Liz Story was adopted at 6 weeks of age from Mobile and grew up in Arkansas. When she was in fourth grade, her family told her she had been adopted.

“I was so excited that there was this mystery in my life. I couldn’t wait to get to school the next day to tell everyone,” Story said.

She never lost that dream of finding her birth mother and spent much of her childhood thinking about that possibility. Story went to college, but left before graduation to join the Army, serving four years. When she left the Army, she had a child of her own, which caused her to revisit thoughts of finding her birth mother. After some initial bumps in the road, Story hired a private investigator, who found her birth mother living not far from where Story was born.

After tracking down her birth mother in Mobile, Liz Story (left) would eventually donate a kidney to her birth mother’s sister, Nell Gustavson.

After tracking down her birth mother in Mobile, Liz Story (left) would eventually donate a kidney to her birth mother’s sister, Nell Gustavson.

Though Story was not living in Mobile at the time, she and her birth mother still had a joyful reunion and vowed to keep in contact. Story’s adoptive mother, however, had misgivings about finding her birth mother.

“My mother took it very hard when I decided to find my birth mother. But when I told her, she just sighed and told me, ‘Well, I always knew you’d look,’” Story said.

One night, the two families met for dinner, and Story’s two mothers met for the first time.

“My birth mother told my mom thank you for raising me, that I was such a wonderful woman and everything. And it was weird — after that moment, they were like best friends. They keep in touch regularly now,” Story said.

Five years after locating her biological family, Story’s aunt needed a kidney transplant. Nell Gustavson, the sister of Story’s biological mother, suffered from Polycystic Kidney Disease, or PKD. According to a news release for Story’s book, 500,000 people in the United States have PKD, and almost half of those will need dialysis as the disease progresses.

Hearing about her aunt’s predicament, Story decided to take action. “I happened to be the only one in my family to both be a match and who wanted to donate. It’s just so crazy how you come into people’s lives for a reason,” Story said.
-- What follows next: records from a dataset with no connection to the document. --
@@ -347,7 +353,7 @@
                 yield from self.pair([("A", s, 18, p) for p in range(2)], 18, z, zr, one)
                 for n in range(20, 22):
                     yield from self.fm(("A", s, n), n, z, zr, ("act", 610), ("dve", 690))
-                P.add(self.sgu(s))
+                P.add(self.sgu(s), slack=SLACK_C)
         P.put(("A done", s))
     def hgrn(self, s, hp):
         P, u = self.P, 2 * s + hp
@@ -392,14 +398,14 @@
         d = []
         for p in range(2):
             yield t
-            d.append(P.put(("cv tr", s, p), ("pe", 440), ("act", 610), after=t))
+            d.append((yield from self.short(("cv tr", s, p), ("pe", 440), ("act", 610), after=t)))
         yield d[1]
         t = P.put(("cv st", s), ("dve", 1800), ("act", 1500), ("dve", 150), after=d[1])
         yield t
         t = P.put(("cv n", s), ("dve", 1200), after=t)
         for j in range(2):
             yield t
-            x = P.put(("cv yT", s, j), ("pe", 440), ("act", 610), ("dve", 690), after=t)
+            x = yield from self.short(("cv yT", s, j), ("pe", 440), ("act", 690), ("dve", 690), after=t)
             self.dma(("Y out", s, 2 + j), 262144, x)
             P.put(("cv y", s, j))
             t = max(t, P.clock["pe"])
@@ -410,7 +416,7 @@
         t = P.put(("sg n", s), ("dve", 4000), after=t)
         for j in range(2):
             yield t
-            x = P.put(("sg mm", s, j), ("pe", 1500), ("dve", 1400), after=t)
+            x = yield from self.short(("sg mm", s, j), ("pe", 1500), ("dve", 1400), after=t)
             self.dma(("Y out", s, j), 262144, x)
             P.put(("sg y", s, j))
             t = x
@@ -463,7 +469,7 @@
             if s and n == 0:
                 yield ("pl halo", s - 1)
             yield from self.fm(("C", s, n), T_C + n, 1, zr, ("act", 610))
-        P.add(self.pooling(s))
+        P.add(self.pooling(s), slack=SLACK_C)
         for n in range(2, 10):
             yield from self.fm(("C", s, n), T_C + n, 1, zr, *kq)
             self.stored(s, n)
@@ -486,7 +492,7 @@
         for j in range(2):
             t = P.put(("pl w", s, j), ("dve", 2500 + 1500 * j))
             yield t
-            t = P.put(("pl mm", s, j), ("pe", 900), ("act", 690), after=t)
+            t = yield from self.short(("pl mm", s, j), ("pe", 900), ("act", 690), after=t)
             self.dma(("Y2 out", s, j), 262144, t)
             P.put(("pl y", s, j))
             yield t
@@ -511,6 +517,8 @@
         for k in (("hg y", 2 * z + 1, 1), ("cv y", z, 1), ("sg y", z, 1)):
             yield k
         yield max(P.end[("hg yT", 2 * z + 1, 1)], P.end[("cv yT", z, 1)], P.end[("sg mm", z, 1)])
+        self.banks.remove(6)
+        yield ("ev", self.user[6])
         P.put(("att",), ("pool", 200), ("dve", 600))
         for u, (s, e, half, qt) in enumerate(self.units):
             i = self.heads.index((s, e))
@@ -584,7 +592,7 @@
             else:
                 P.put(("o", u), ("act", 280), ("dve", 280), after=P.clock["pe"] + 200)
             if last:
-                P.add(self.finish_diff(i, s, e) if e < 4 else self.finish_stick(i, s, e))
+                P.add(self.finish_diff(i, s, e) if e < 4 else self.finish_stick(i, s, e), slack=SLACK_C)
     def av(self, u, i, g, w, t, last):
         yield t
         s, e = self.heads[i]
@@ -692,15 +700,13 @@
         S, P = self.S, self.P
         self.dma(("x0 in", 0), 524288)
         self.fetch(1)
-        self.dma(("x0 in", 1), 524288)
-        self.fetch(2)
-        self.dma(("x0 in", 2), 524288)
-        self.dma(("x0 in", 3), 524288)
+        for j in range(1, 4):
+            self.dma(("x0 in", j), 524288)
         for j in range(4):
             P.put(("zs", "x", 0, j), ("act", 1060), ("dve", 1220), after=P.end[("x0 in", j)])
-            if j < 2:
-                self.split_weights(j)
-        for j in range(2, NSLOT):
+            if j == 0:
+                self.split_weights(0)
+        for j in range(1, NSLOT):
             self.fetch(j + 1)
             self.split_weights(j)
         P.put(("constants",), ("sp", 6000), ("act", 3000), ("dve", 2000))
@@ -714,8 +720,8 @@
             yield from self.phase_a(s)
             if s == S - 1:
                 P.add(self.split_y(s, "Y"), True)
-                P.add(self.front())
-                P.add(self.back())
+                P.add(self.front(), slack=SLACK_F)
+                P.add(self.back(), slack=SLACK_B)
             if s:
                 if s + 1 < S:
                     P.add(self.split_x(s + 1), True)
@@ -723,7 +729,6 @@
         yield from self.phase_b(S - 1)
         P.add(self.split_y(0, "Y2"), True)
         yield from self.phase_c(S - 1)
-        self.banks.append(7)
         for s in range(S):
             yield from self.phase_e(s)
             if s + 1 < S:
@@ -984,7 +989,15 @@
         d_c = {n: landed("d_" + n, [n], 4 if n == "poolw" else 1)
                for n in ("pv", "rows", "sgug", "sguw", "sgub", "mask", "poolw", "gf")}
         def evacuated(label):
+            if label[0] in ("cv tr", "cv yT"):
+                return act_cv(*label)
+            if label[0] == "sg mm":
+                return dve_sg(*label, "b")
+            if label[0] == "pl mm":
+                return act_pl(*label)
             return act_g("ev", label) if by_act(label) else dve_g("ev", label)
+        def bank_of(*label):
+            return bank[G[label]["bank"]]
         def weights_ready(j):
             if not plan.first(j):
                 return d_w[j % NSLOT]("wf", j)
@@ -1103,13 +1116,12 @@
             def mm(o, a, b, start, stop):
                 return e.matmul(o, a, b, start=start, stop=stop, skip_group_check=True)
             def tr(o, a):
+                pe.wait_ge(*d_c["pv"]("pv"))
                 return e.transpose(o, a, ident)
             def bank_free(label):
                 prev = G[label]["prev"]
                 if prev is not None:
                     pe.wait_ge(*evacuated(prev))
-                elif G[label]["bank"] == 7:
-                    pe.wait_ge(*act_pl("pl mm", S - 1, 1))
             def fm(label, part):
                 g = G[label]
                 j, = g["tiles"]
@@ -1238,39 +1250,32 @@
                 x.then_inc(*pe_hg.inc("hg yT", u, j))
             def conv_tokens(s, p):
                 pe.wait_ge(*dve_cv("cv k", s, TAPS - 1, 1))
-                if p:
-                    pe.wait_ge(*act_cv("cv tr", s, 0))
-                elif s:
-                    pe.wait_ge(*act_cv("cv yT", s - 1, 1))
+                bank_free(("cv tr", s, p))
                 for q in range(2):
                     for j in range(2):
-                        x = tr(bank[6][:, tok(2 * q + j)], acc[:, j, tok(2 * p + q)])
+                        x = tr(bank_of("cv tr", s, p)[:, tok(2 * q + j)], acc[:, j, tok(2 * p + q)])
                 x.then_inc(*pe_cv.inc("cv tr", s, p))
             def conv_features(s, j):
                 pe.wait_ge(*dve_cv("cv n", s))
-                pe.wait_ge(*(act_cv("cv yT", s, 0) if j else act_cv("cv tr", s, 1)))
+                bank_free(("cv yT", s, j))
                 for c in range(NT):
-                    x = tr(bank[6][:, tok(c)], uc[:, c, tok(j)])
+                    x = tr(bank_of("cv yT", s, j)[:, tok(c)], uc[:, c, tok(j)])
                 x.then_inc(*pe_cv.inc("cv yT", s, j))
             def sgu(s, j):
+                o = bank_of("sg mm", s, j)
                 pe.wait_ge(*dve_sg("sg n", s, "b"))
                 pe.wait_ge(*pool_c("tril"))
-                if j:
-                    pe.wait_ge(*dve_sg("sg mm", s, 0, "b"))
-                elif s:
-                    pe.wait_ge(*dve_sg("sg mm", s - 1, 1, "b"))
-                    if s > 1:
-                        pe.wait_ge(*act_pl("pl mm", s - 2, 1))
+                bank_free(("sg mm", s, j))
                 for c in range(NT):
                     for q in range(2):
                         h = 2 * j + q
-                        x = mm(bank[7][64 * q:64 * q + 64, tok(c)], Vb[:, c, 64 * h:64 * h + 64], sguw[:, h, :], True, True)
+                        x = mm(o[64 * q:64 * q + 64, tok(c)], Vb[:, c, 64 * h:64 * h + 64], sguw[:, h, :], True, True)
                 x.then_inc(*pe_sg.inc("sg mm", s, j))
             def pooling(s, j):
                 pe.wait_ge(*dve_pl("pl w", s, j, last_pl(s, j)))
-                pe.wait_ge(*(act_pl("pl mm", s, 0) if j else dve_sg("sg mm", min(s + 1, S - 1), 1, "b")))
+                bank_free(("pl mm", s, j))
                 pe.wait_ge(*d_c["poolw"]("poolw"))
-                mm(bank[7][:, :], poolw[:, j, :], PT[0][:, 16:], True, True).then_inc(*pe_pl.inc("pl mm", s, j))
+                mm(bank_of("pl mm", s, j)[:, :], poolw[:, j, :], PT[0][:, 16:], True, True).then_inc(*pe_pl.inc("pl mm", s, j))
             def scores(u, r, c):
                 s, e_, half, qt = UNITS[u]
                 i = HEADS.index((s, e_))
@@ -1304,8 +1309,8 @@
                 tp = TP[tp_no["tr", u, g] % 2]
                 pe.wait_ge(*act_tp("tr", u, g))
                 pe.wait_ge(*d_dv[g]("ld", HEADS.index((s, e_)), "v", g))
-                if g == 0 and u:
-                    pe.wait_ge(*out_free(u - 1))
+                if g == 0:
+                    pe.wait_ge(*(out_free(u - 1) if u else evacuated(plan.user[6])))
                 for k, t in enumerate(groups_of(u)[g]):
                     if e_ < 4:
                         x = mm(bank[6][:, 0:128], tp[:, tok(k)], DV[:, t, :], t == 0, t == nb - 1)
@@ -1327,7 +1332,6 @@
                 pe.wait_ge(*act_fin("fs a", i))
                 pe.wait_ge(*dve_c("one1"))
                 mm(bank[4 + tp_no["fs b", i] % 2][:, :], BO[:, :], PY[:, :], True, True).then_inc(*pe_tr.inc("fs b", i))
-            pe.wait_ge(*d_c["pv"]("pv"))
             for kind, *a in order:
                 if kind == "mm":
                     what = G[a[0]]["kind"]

Story describes the donation process as “physically intense,” citing the many tests and screenings necessary before the transplant could even take place. After countless blood and DNA tests to make sure she had no genetic link for the disease herself, she finally underwent surgery to donate her kidney to Gustavson on April 23, 2010.

“The doctors told us if the kidney creates urine on the operating table, then it was a successful surgery, and that’s just what happened. It was a major success,” Story said.

Donate Life America recognizes April annually as National Donate Life Month, in which local and national encourage people to register as organ donors, according to, making the timing of Story’s donation even more meaningful.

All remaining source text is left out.